Chemical reactions in ventilation systems : Ozonolysis of monoterpenes

Sammanfattning: Chemicals in indoor air, either emitted from a source or from a reaction, have been suggested to cause ill health in buildings. However, no clear correlations between exposure and health effects have been made. In this thesis we studied the reaction between monoterpenes, a group of biogenic unsaturated C10 hydrocarbons, and ozone. Ozonolysis of monoterpenes was used as model reactions for unsaturated compounds in ambient air. Also the products formed from these reactions have been suggested as important participants in the occurrence of discomfort and ill health in buildings. To enable a reliable and sensitive measurement of ppb-ppt levels of monoterpenes and the formed products in the presence of ozone an evaluation of available scrubber materials was made.
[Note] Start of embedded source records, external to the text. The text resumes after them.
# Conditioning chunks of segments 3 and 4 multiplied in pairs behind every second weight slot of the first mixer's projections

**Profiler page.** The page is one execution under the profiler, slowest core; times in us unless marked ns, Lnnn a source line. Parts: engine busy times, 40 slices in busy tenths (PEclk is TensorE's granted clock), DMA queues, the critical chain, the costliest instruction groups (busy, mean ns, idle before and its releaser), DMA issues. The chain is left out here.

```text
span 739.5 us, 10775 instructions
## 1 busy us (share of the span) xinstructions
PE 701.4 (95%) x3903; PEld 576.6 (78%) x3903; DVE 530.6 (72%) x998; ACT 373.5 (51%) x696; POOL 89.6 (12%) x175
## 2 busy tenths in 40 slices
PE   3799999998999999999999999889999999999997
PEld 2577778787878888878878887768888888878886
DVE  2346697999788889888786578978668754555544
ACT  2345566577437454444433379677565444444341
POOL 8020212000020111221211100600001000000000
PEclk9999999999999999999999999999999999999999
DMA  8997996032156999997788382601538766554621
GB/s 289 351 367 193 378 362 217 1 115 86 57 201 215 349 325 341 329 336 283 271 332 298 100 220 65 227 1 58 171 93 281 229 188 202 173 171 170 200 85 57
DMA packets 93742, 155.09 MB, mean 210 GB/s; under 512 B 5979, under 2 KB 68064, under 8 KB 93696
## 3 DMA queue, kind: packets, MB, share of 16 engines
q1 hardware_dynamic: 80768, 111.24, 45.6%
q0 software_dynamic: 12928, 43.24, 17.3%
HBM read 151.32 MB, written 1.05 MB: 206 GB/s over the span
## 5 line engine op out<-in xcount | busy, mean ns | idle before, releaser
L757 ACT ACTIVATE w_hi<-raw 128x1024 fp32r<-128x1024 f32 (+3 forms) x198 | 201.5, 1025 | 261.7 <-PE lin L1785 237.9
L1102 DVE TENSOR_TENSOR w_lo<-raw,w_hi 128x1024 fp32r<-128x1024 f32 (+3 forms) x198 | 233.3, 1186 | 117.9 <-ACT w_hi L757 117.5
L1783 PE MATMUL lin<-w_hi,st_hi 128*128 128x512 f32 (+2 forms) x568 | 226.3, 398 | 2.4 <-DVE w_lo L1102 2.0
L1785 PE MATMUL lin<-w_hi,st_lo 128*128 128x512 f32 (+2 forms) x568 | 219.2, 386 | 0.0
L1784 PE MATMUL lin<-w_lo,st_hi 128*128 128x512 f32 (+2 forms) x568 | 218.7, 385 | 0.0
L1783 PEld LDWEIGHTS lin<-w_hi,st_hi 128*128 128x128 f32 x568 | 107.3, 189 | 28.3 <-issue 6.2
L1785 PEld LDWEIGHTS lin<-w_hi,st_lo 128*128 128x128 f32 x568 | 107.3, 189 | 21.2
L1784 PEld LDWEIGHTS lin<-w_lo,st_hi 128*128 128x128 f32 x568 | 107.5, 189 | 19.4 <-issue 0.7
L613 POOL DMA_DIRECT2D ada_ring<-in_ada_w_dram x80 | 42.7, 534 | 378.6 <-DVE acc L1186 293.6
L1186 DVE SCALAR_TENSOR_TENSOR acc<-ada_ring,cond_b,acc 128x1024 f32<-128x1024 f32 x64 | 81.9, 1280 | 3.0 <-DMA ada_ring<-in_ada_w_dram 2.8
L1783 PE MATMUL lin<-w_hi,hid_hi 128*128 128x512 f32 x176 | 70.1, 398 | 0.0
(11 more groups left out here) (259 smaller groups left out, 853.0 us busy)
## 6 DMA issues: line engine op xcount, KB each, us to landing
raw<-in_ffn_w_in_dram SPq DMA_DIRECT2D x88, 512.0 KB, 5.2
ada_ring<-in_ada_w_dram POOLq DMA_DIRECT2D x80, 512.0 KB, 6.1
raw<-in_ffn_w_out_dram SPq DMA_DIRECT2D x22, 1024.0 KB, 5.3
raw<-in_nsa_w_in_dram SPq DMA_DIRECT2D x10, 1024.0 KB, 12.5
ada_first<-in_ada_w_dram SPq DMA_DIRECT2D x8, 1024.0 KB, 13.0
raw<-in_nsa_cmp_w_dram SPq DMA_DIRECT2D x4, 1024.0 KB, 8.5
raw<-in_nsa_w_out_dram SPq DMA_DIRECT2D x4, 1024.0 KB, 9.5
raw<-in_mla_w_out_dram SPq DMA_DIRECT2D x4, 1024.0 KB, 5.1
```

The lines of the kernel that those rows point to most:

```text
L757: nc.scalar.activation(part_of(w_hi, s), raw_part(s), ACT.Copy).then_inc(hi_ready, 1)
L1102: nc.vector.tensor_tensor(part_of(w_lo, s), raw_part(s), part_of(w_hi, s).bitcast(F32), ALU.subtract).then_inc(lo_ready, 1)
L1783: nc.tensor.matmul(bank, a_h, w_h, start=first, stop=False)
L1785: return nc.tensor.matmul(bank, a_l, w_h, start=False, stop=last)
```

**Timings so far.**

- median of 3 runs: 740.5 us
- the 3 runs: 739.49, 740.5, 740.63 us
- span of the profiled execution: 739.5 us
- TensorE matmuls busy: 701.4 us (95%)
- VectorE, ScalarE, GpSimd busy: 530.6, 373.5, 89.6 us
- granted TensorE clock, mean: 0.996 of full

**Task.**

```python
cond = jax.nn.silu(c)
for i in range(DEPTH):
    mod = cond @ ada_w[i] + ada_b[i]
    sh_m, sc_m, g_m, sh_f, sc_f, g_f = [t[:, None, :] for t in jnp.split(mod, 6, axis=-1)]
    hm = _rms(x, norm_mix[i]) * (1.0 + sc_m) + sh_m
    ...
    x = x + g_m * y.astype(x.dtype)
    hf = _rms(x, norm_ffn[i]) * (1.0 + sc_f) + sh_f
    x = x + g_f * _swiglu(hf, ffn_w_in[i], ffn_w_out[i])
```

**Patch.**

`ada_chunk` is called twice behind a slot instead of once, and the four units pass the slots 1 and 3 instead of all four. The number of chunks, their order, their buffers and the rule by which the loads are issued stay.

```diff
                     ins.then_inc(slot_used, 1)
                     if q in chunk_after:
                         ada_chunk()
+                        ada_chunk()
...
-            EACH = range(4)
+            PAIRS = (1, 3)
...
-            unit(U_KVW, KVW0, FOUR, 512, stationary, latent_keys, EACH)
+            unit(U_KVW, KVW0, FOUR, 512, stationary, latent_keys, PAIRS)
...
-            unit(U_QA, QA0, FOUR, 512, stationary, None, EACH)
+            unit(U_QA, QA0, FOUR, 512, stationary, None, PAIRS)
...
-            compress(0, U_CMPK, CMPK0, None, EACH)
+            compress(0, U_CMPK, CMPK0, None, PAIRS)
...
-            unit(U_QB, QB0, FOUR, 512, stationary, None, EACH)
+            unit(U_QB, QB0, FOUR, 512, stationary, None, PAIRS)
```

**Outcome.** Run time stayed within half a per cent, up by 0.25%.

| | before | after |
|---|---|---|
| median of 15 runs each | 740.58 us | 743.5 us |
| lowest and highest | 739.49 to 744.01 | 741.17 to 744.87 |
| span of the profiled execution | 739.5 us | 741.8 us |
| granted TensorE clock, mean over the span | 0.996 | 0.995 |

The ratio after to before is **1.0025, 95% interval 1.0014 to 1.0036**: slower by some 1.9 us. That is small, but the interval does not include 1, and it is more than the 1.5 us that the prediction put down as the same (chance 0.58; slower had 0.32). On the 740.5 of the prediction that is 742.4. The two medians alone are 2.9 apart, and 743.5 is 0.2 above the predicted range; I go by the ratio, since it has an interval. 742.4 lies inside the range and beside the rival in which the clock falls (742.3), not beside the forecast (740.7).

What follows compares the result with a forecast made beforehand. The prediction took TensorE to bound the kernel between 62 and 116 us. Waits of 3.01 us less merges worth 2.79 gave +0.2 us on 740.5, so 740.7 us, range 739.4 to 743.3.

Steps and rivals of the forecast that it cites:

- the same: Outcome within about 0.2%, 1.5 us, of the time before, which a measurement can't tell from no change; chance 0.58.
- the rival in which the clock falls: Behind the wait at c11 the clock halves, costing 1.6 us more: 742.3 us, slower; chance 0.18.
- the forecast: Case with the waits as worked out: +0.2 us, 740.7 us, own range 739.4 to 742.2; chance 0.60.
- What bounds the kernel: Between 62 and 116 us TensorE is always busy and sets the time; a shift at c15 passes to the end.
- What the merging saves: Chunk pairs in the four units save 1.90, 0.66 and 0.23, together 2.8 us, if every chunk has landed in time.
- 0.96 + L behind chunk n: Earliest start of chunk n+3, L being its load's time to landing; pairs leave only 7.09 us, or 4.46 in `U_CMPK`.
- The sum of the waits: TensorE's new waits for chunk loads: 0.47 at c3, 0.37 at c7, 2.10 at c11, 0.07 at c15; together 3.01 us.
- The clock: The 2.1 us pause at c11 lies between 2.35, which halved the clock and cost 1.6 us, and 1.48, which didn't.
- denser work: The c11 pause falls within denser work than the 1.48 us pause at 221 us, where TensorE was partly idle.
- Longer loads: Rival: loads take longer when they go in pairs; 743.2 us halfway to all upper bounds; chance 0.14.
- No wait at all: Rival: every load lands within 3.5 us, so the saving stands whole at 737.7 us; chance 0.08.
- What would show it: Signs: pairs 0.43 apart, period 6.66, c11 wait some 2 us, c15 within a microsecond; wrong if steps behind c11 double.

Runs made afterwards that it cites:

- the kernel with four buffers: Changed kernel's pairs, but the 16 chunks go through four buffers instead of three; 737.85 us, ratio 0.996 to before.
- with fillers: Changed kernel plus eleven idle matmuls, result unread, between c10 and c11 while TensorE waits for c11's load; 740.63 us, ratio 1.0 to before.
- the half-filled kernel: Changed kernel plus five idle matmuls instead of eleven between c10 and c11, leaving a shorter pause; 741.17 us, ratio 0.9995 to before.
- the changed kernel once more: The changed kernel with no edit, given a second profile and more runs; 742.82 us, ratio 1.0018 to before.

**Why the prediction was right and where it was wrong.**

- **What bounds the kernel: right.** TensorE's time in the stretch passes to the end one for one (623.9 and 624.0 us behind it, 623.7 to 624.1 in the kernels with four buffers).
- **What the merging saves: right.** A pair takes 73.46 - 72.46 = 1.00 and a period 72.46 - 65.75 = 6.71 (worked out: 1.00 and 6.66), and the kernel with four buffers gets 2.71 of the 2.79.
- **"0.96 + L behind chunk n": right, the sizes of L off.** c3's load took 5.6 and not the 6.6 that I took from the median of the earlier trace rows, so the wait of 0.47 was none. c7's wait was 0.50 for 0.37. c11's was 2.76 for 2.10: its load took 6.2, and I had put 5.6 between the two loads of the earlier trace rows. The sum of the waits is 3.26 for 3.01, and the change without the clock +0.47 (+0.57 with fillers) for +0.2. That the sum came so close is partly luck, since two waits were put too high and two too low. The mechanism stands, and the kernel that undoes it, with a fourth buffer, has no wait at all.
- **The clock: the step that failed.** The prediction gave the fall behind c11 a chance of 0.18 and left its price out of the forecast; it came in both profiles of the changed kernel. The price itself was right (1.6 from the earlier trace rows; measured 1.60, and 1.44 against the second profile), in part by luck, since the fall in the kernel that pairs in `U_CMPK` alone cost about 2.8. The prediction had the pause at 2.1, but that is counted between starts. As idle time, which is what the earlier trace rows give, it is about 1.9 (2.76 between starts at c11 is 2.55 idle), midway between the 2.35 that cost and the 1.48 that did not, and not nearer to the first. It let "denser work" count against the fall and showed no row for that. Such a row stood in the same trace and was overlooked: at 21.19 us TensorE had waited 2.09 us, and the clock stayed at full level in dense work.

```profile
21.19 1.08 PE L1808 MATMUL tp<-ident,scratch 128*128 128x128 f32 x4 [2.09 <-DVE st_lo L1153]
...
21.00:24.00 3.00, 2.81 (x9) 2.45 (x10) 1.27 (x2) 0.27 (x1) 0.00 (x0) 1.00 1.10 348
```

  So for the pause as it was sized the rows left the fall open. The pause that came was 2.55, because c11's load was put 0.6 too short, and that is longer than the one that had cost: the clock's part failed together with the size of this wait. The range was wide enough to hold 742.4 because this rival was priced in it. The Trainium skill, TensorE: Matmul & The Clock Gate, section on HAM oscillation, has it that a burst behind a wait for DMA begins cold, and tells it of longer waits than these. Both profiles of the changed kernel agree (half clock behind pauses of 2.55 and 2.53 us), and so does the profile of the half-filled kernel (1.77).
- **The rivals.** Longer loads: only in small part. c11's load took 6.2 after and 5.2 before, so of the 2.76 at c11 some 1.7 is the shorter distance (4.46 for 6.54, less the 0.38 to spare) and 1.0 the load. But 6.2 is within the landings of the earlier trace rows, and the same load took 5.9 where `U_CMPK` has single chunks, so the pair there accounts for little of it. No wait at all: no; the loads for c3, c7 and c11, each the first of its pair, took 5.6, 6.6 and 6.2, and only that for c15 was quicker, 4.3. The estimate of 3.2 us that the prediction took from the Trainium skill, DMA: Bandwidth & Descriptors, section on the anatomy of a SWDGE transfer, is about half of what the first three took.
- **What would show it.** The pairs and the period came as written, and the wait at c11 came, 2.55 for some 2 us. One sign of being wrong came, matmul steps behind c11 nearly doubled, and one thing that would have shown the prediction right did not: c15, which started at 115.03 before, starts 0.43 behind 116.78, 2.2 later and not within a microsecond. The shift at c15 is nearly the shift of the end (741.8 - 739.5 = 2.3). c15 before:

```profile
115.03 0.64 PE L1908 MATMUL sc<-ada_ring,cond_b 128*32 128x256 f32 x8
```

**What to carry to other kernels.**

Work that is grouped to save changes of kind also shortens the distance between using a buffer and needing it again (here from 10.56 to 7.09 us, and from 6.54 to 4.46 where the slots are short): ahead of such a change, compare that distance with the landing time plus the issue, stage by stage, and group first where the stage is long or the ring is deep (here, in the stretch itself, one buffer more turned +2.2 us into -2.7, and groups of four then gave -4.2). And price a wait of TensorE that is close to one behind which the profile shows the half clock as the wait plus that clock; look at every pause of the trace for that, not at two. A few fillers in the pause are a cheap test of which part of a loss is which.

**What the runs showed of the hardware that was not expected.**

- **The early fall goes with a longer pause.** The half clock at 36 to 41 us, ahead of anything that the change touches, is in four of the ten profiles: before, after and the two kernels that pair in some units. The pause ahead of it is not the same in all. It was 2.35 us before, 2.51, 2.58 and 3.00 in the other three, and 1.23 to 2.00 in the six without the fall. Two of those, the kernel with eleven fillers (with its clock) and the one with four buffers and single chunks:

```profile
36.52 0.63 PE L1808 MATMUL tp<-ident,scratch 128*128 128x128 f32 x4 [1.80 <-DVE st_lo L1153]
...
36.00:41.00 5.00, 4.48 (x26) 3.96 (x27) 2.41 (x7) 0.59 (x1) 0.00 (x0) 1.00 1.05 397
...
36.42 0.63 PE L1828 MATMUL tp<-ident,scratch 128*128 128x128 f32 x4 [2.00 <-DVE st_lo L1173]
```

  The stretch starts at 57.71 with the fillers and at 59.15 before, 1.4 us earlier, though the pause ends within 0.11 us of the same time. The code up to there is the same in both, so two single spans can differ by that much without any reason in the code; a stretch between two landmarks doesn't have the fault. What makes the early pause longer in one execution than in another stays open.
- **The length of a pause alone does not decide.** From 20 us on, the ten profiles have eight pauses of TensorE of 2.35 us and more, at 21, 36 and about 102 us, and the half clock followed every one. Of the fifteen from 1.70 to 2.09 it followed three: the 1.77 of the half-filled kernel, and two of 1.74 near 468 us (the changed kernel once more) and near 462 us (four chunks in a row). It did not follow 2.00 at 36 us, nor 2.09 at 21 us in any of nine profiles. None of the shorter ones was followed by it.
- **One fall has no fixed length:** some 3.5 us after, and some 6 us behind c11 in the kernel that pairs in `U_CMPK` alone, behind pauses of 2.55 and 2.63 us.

Potassium iodide was shown to remove ambient levels of ozone and have a recovery of >95% for all monoterpenes and formed products included in the investigation. Experimental conditions showed to have a large impact on the initial steps of the ozonolysis, and also on the composition of the formed products. We showed that water plays an important and complex role both in the initial stage of ozonolysis of ∆3-carene and in the formation and composition of products from the ozonolysis of ∆-pinene. The use of experimental design facilitated the evaluation of the investigated reactions. We showed that the formation of OH radicals could be studied using multiple linear regression models and that the presence or absence of OH radicals had a profound impact on the formation of many of the formed products. We also made an observation of the lack of formed OH radicals in the ozonolysis of limonene and discussed probable causes of this observation. Despite the short reaction times and the ambient levels of ozone and monoterpenes used in our experiments we showed that a number of oxidation products were formed, and that the reaction rate is significantly increased in a ventilation system. This formation is underestimated by theoretical calculations and leads to high amounts of known irritants in the indoor air. We showed that theoretical calculations underestimate the formation of these oxidation products 3-13 times, depending on ventilation system and monoterpene.